Constantin Ignat

Personal information
- Date of birth: 18 November 1958 (age 67)
- Place of birth: Constanța, Romania
- Position: Midfielder

Senior career*
- Years: Team / Apps / (Gls)
- 1976–1980: Farul Constanța
- 1980–1991: Argeș Pitești
- 1992–: Winnipeg Fury / 8+ / (1+)

International career
- 1976–1977: Romania U18 / 1 / (0)
- 1977–1978: Romania U21 / 2 / (0)

= Constantin Ignat =

Romanian footballer and coach

Constantin Ignat (born 18 November 1958) is a Romanian football head coach and former player.

== Club career ==
Ignat played in the Divizia A in 1976 with Farul Constanța. In 1980, he played with Argeș Pitești, and featured in the 1980–81 UEFA Cup, and 1981–82 UEFA Cup. In 1992, he played abroad in the Canadian Soccer League with Winnipeg Fury. In his debut season he assisted the Fury in securing the Mita Cup after defeating Vancouver 86ers. The following season he played with Winnipeg in the Canadian National Soccer League.

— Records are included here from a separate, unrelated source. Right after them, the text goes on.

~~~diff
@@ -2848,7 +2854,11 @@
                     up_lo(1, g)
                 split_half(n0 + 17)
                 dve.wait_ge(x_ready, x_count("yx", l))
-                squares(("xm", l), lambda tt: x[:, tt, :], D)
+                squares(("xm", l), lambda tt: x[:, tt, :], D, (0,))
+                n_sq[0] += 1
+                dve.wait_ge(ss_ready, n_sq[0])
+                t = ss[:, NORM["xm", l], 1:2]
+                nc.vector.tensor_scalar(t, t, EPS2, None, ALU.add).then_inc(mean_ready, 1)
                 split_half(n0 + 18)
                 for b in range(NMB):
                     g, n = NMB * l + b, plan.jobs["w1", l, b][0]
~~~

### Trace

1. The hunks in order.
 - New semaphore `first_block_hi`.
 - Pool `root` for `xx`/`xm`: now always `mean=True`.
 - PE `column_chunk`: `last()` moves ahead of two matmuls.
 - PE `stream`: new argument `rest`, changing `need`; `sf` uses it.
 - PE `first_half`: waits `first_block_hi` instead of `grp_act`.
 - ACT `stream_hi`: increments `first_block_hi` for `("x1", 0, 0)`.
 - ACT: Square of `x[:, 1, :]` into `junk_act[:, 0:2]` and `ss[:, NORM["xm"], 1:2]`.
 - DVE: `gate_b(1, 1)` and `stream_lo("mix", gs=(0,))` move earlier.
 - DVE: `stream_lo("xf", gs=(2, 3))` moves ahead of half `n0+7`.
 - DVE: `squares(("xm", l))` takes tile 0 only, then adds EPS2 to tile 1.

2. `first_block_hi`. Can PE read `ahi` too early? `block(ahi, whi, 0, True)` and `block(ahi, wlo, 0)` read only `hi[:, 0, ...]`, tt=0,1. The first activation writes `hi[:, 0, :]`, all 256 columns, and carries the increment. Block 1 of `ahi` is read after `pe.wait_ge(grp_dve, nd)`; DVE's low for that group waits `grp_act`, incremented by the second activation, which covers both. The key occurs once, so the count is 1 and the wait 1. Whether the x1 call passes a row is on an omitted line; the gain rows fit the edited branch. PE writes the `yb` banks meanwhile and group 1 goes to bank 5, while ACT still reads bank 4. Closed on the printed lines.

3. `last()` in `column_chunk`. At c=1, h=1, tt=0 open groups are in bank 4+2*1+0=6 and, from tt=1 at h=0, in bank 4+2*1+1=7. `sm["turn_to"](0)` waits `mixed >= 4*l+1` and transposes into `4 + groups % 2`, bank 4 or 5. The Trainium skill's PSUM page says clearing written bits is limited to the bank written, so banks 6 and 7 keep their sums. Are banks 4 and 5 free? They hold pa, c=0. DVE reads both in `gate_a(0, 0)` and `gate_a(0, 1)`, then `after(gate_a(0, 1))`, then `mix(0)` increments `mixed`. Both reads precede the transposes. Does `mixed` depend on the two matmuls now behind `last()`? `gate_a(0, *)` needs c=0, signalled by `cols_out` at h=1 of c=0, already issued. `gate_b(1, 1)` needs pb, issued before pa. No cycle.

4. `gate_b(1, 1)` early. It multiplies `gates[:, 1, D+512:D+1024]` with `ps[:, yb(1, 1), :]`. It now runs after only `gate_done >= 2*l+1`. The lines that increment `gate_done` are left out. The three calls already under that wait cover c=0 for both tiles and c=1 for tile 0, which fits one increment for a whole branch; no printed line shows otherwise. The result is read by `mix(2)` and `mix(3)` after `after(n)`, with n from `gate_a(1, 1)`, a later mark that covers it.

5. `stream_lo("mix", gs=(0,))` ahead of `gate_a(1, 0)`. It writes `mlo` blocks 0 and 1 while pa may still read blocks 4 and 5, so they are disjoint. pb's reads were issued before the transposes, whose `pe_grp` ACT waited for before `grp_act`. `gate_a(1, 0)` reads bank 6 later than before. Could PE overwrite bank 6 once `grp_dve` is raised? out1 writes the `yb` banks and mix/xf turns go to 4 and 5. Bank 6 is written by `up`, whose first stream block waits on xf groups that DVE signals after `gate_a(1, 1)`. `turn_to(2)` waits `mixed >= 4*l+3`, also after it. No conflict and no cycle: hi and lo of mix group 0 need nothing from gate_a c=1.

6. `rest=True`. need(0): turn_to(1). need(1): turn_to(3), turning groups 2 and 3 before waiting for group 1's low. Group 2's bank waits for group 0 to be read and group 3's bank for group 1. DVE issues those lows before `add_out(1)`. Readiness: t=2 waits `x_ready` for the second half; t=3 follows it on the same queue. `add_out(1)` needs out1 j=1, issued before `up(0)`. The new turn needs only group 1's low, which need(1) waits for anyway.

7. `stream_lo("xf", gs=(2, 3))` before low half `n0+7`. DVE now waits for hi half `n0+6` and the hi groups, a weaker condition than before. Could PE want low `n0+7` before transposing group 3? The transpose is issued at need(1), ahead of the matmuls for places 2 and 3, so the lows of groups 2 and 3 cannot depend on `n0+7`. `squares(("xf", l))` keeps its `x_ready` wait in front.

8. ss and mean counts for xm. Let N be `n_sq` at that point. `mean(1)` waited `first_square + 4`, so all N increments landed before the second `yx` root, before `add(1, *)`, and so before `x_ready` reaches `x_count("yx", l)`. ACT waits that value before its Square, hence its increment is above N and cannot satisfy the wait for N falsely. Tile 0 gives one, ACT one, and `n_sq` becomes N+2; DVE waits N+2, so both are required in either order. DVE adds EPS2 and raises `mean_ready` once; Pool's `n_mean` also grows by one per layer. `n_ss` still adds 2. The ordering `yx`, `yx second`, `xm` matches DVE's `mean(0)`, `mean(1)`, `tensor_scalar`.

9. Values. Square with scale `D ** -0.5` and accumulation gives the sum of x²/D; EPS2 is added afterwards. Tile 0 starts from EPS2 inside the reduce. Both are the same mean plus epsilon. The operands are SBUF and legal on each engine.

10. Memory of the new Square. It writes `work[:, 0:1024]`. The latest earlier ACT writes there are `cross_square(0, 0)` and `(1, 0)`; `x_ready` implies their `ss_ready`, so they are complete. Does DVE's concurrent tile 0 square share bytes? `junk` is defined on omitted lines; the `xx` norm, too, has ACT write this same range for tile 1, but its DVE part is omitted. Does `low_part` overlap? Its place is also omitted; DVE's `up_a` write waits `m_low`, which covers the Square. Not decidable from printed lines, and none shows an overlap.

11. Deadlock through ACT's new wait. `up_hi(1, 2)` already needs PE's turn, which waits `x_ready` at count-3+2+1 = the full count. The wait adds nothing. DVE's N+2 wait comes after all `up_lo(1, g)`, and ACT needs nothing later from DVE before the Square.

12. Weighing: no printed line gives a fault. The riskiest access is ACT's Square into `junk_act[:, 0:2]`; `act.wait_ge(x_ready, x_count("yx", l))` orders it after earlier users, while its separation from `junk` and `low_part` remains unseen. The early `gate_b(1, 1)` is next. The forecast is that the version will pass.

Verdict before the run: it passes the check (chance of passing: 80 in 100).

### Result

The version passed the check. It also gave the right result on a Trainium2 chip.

== International career ==
Ignat played with the Romania U19 national team in 1976, and with the Romania U21 in 1977.

== Managerial career ==
Ignat became one of the founders of WSA Winnipeg in 2001, and entered the franchise into the USL Premier Development League in 2011. He also served as the team's assistant coach under head coach Eduardo Badescu.